The Illinois Department of Financial and Professional Regulation (IDFPR) is warning consumers about unproven stem cell therapy treatments and those administered by providers who may not be licensed to so.
This follows warnings provided by both the Food and Drug Administration (FDA) and the Centers for Disease Control and Prevention (CDC).
The department is currently investigating several consumer complaints related to this practice.
In particular, the department urges consumers to avoid stem cell therapy treatments administered by chiropractors or others who are not licensed to provide such therapy absent collaboration with a medical doctor, doctor of osteopathy or other authorized health care provider.
“Stem cell therapy is largely an unproven and potentially dangerous treatment,” said
Dr. Brian Zachariah, IDFPR’s chief medical coordinator, said in a news release.
“Our department will take all available action to protect consumers and ensure providers obey the law, but we urge consumers to proceed with caution. Check that the provider is properly licensed and trained to administer the treatments and be aware of the risks associated with stem cell therapy.”
IDFPR advises consumers who are considering stem cell therapy of the following:
• Before undergoing stem cell treatment, be sure of the credentials of the provider offering this therapy. Per the State’s Medical Practice Act, stem cell injections can only be ordered and administered by physicians licensed to practice medicine in all its branches (MDs and DOs). The Illinois Medical Practice Act does permit an Advanced Practice Registered Nurse or Physician Assistant to administer injectables under certain circumstances.

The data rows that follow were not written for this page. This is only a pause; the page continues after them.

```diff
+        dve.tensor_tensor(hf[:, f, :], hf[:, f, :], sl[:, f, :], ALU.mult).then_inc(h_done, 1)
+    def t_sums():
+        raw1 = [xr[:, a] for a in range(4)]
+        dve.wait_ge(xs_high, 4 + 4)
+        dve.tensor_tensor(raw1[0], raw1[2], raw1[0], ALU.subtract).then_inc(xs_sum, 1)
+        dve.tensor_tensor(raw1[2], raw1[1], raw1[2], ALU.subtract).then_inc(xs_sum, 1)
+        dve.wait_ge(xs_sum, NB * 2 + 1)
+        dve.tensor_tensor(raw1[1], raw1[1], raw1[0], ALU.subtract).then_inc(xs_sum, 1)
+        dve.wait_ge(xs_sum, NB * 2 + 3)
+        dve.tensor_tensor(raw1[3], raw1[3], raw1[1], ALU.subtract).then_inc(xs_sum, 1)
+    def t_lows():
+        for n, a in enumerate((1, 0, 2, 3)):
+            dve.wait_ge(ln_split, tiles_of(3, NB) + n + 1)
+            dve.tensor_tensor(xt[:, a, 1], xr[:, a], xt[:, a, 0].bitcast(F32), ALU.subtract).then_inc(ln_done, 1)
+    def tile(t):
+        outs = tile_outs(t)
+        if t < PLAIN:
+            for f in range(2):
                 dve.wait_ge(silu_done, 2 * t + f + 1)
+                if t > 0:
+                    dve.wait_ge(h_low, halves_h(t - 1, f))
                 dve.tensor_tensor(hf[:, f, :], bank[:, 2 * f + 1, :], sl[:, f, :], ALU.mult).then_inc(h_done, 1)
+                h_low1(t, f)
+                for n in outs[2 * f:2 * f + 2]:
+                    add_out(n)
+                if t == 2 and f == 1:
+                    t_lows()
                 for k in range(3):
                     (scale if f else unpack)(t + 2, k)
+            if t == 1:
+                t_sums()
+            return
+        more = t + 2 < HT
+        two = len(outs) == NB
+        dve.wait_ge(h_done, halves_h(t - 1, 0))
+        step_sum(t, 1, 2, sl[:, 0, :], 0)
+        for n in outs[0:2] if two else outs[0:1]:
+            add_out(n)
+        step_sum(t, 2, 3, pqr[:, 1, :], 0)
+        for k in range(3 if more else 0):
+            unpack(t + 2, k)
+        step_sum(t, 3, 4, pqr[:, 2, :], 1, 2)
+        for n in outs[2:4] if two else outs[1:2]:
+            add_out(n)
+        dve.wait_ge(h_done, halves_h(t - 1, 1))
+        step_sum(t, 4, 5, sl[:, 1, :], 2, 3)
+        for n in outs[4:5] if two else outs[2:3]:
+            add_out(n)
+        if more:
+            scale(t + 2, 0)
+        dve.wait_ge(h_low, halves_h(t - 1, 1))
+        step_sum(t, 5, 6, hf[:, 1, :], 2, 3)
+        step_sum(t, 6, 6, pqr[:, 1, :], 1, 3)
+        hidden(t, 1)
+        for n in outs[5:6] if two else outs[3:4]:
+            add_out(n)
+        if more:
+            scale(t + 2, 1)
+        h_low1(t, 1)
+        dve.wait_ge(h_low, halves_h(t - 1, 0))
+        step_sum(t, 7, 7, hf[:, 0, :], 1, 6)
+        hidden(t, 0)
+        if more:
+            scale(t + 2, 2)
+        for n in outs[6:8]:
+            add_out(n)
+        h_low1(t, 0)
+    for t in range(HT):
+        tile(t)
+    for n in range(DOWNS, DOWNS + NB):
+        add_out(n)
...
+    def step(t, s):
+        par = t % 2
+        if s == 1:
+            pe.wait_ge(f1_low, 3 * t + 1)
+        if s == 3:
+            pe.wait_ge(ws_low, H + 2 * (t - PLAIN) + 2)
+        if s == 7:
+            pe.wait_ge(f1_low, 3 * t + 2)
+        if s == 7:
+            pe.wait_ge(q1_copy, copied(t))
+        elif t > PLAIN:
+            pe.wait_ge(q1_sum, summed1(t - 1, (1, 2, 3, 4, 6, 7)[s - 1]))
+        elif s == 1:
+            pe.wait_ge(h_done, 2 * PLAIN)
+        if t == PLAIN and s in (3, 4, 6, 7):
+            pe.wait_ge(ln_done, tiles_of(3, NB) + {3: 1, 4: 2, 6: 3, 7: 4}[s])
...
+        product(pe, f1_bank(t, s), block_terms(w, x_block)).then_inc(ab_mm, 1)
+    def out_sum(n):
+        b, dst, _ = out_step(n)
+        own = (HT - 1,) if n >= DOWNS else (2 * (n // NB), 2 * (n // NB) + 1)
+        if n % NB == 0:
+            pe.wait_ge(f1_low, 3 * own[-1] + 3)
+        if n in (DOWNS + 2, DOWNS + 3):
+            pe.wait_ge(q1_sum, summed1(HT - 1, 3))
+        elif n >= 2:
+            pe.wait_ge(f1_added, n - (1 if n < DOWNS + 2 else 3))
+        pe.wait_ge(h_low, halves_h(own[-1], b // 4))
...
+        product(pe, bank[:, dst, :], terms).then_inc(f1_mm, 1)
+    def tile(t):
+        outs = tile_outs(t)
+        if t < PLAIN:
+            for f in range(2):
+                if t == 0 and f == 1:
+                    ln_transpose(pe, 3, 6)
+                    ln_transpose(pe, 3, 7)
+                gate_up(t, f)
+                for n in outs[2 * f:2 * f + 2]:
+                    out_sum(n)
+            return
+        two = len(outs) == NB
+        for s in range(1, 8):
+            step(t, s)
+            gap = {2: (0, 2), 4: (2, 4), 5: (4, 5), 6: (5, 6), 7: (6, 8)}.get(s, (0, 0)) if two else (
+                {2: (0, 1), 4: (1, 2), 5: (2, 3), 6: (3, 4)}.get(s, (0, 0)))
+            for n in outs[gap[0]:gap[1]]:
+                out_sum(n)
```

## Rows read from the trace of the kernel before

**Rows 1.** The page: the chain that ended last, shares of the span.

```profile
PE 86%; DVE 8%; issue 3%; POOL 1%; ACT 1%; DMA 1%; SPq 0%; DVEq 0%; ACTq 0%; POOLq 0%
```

• Ask about the products to be used for the proposed treatment. The only stem cell-based products that are FDA-approved consist of blood-forming stem cells derived from cord blood and these are approved for only limited use to treat disorders of the body’s blood production (hematopoietic) system. There are certain exceptions to the FDA’s guidance for blood removed from the patient’s body. The FDA does not prohibit this procedure.
• Ask what the proposed treatment is supposed to do. Even properly licensed providers must not make unsupported claims regarding the efficacy of stem cells or any other treatment. Stem cells are only known to be effective in a very limited number of diseases. While providers may market their treatments as useful for a variety of conditions such as joint pain or neurological problems, they should not claim efficacy for the treatment of any particular disease other than hematopoietic disorders.

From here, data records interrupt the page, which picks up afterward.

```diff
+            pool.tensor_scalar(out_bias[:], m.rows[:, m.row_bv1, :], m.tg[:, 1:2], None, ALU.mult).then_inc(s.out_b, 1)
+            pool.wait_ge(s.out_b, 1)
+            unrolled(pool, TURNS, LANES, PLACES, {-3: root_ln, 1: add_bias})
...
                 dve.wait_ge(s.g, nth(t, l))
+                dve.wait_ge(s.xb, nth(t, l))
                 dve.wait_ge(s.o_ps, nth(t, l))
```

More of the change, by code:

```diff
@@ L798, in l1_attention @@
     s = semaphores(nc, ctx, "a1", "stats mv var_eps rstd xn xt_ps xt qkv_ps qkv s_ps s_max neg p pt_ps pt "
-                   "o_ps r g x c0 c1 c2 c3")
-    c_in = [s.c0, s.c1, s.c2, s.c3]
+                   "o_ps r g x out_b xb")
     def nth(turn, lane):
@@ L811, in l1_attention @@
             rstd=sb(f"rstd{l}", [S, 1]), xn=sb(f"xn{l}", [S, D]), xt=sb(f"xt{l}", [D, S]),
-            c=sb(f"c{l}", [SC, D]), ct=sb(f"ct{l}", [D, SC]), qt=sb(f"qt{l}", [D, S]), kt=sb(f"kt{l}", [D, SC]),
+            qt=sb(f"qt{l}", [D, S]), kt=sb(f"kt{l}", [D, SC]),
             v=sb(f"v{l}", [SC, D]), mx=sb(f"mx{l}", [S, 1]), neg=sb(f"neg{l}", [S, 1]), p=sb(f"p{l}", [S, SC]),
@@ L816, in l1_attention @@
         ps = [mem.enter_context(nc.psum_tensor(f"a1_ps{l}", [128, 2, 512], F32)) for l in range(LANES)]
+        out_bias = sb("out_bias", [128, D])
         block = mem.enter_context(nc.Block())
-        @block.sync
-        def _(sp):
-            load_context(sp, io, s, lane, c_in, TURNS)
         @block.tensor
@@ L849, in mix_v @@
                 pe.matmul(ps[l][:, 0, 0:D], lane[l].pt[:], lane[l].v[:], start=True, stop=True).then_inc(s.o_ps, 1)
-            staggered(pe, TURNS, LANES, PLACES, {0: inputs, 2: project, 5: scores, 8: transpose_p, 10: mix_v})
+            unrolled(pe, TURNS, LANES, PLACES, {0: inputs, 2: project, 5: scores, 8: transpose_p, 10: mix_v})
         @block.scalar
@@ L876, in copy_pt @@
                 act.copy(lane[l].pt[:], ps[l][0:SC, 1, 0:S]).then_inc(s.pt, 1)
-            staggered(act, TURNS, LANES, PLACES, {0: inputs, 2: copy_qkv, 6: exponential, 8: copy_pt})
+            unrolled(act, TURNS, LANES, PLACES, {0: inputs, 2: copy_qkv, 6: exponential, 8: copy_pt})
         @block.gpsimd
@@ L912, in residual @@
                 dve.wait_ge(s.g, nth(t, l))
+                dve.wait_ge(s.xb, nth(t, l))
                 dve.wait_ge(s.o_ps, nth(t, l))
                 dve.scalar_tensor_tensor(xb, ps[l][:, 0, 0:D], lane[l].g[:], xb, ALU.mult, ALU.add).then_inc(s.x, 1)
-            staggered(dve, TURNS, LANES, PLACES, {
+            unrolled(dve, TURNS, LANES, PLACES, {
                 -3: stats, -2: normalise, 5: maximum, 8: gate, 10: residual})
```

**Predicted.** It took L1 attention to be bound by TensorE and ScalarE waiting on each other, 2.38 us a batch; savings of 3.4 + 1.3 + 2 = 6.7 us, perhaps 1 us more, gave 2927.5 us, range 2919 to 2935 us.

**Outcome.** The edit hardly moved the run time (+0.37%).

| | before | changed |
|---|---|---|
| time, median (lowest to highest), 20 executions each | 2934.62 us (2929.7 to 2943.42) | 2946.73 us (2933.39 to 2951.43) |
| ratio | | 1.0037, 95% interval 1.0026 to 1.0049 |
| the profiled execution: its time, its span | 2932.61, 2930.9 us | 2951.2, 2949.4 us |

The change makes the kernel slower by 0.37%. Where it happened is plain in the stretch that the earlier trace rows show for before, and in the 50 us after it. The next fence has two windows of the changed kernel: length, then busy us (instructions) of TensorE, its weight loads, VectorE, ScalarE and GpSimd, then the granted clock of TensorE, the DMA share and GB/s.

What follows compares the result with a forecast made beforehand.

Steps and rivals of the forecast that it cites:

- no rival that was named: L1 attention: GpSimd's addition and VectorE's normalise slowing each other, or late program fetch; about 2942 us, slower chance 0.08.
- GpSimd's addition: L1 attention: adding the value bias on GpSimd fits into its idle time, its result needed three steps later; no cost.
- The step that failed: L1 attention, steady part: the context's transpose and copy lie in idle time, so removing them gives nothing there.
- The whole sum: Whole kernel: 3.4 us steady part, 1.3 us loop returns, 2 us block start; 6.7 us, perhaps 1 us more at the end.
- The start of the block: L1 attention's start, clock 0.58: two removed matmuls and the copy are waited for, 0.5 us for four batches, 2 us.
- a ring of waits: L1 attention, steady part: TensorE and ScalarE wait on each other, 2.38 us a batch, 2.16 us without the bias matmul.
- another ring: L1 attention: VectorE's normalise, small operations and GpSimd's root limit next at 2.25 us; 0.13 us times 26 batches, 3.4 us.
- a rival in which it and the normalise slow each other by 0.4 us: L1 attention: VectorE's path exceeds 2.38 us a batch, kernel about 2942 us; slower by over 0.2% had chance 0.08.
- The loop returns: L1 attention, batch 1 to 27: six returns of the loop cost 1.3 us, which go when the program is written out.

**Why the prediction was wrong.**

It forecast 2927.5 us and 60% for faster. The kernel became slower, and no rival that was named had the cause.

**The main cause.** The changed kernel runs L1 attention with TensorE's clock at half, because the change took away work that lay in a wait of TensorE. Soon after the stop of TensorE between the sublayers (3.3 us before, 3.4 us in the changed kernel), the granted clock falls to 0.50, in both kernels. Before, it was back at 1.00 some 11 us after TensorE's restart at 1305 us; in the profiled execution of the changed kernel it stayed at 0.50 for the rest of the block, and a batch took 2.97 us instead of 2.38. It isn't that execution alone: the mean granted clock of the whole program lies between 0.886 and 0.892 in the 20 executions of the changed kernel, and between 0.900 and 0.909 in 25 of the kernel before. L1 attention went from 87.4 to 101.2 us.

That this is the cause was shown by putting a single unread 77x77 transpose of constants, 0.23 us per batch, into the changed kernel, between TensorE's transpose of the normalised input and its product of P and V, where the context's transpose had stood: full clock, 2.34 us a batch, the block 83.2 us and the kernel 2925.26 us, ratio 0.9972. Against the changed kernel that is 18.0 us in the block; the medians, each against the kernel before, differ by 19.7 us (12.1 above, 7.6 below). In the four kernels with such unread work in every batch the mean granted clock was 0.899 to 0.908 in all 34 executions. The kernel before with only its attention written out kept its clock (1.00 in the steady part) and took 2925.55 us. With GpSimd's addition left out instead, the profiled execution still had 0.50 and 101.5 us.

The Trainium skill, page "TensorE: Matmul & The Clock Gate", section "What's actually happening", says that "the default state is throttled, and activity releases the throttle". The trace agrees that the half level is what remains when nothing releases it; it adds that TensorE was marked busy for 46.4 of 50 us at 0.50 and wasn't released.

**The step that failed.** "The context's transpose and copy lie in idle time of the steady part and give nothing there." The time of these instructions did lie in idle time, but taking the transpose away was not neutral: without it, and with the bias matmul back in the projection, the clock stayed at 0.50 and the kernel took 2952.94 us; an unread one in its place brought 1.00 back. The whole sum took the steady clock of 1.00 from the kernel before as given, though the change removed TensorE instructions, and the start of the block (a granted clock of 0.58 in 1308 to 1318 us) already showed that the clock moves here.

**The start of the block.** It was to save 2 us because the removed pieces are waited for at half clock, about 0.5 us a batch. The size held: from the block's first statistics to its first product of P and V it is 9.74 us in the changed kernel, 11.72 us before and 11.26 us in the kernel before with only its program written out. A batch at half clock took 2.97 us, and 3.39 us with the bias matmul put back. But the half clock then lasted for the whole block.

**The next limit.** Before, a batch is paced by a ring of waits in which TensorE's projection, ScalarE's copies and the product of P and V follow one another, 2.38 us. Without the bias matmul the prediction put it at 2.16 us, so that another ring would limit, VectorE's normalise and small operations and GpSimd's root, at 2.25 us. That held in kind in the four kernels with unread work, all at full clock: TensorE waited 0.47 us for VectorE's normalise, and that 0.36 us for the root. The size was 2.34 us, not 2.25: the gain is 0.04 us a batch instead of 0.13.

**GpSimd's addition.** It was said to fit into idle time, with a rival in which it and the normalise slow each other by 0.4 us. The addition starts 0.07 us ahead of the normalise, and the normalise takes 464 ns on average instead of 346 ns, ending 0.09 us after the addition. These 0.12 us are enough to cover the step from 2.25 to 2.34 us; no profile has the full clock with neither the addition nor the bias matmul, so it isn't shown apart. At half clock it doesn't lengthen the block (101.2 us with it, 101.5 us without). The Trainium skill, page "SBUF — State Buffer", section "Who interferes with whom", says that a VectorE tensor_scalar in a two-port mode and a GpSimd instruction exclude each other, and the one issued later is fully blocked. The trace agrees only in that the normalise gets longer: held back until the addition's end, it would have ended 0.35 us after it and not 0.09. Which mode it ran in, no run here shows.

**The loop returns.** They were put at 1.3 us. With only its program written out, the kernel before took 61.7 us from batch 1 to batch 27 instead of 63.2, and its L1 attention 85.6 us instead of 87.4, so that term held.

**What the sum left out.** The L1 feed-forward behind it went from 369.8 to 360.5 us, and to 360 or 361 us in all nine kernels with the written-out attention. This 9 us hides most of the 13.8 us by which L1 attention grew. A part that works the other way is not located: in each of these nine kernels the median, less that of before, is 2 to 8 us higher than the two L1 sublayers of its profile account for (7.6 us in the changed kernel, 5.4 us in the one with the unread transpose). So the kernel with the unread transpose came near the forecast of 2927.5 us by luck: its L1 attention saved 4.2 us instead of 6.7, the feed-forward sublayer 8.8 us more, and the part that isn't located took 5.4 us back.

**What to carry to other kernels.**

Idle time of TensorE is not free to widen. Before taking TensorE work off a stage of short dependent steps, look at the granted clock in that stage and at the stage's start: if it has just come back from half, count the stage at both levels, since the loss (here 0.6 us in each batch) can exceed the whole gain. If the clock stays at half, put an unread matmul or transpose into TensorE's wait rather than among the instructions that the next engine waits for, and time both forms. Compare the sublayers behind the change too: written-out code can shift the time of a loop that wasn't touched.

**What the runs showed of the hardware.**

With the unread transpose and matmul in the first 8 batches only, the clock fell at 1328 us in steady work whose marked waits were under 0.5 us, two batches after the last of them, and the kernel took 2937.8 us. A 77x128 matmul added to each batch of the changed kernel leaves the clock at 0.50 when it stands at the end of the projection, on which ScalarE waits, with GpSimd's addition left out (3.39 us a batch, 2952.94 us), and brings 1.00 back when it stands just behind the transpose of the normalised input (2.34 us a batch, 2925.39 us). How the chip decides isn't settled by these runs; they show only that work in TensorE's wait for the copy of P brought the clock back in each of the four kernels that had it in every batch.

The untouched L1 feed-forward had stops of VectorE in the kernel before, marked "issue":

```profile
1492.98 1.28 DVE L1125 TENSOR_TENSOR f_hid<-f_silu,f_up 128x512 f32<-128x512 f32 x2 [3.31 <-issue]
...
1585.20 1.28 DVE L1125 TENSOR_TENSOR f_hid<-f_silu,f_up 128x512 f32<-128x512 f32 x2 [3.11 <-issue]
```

• Make sure to understand the risks and benefits of the proposed treatment. While state law allows so-called “off label” use of approved products for the treatment of other health conditions, patients should be aware that any such use of stem cells is unproven and should be thoroughly apprised of the risks and benefits of the proposed treatment before consenting to it. If the planned treatment is part of an FDA- approved clinical trial, be informed of this and formally consent to participating in the study
The CDC has investigated an outbreak of bacterial infections in patients who received one form of stem cell therapy and the FDA found that the company processing this product was not adequately screening cord blood donors.
Some patients have gone blind or had the growth of new tumors after stem cell treatments. Failure of the cells to work as expected is a common complaint among stem cell treatment recipients.
If a patient or member of the public believes a provider is not properly licensed to administer stem cell treatments, that the licensee’s action has caused harm, that it was not performed with the requisite standard of care or that the claims for the product are untrue, he or she may file a complaint with IDFPR at idfpr.com.